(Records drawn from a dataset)
---+---

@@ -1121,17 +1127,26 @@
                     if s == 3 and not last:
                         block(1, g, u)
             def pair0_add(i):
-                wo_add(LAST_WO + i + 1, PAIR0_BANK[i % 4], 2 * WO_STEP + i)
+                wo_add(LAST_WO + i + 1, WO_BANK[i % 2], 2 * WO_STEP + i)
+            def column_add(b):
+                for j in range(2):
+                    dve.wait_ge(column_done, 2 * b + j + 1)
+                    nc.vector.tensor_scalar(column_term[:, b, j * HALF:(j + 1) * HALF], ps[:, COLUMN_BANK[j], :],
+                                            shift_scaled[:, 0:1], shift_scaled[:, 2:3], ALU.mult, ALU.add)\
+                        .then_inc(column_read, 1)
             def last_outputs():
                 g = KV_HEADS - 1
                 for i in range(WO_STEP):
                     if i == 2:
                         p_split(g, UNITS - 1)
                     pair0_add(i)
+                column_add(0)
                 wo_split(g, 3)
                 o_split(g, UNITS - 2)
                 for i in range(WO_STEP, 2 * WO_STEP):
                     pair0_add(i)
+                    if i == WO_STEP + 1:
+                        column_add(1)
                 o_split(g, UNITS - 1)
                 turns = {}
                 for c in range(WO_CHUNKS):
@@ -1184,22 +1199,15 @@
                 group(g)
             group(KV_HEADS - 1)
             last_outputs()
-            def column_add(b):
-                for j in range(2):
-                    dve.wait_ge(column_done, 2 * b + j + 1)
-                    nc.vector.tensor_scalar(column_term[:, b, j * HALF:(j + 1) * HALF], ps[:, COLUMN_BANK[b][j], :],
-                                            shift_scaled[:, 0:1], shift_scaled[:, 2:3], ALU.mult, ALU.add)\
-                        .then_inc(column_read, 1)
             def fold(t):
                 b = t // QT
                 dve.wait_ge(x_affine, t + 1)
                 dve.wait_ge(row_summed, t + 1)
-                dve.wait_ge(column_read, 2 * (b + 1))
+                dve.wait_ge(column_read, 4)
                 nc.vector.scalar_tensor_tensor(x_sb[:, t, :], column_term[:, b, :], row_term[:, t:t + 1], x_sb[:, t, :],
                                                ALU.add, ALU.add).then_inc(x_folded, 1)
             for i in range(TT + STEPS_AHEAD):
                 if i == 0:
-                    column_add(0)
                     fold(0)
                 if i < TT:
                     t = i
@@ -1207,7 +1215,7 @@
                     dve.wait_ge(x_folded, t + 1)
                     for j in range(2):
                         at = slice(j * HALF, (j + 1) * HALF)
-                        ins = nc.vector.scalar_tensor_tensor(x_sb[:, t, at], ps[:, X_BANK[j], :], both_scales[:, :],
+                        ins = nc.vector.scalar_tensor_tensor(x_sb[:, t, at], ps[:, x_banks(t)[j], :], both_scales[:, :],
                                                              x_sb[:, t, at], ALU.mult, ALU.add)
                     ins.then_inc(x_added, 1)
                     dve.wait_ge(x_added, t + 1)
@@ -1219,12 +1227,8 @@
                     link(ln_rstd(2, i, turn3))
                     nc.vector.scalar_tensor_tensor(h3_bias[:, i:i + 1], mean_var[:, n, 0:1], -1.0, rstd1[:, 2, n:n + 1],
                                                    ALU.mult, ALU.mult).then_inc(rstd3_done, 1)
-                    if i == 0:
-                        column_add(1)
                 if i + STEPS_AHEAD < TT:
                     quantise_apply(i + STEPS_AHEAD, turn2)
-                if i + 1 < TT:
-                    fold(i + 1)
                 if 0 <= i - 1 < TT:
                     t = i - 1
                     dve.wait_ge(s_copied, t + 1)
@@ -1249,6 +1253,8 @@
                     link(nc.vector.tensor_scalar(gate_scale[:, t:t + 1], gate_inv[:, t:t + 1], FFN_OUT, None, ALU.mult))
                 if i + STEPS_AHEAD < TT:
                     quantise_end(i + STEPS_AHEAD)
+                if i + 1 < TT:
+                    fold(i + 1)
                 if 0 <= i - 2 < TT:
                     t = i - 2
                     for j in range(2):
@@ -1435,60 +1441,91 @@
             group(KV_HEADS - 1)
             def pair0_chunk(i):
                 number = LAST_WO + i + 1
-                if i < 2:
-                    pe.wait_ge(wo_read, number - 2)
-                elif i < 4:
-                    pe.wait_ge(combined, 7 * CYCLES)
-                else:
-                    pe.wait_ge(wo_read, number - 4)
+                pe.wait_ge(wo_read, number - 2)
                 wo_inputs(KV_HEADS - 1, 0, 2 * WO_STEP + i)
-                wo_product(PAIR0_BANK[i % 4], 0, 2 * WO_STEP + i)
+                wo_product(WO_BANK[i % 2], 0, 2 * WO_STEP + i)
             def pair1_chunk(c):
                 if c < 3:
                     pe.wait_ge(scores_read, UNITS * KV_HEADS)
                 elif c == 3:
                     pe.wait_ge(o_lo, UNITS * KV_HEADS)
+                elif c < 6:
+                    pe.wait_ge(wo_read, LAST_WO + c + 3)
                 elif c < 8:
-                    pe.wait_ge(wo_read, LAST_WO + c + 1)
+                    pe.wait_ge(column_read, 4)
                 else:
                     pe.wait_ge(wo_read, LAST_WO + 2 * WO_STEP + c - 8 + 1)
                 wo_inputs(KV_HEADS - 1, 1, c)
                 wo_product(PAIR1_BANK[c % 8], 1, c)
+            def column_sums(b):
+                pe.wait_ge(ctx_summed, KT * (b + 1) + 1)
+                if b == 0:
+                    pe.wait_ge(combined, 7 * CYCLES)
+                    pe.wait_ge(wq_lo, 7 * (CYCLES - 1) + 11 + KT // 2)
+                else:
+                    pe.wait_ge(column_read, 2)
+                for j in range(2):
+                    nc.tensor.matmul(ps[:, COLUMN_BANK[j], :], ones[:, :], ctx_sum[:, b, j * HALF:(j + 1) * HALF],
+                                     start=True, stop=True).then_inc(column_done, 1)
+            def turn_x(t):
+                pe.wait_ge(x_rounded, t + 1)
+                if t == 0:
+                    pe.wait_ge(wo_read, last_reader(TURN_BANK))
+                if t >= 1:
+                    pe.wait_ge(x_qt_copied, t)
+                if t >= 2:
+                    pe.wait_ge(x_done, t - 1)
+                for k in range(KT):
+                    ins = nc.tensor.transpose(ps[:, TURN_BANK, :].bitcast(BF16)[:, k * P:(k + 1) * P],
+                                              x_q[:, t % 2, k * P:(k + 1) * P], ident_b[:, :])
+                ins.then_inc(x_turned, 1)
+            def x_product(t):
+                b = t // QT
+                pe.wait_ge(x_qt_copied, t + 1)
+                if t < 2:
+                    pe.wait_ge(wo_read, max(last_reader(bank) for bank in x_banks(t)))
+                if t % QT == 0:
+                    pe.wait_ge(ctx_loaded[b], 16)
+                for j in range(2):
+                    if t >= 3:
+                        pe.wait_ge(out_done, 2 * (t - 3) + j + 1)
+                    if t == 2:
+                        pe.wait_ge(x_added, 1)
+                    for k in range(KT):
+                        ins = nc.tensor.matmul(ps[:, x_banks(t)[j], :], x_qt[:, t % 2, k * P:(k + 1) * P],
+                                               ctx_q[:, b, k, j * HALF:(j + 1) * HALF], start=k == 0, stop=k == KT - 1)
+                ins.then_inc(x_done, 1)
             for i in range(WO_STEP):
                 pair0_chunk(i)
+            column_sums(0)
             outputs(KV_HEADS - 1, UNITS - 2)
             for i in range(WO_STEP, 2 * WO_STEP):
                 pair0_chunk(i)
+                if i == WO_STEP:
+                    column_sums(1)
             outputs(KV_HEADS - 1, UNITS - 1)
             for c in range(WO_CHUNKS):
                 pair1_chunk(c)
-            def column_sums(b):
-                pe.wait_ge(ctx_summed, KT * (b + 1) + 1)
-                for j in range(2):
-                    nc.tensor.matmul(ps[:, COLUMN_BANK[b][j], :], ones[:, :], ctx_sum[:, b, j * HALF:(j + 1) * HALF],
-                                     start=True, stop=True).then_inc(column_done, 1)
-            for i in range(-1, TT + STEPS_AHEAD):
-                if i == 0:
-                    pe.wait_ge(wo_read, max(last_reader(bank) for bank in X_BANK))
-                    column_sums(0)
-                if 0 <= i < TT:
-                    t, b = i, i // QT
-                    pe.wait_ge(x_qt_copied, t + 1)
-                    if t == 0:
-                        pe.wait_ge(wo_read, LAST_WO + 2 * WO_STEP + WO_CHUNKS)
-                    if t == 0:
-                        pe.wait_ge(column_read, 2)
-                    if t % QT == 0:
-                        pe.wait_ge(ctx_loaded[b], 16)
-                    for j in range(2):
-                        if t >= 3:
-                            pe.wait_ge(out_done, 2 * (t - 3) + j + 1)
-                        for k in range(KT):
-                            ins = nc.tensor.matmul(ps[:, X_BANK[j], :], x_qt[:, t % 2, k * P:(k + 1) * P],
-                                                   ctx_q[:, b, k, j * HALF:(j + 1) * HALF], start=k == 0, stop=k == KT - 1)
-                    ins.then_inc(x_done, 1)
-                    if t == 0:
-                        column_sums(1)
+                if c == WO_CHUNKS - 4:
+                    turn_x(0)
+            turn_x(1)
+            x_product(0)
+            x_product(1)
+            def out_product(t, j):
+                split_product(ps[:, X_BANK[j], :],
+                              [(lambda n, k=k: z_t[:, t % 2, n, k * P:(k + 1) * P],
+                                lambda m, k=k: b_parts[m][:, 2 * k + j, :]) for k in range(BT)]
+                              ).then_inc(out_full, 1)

---+---

_Task to complete_
Tally every line in these entries where the string "lambda" occurs. The tally alone is the answer.

_Problem solution_
2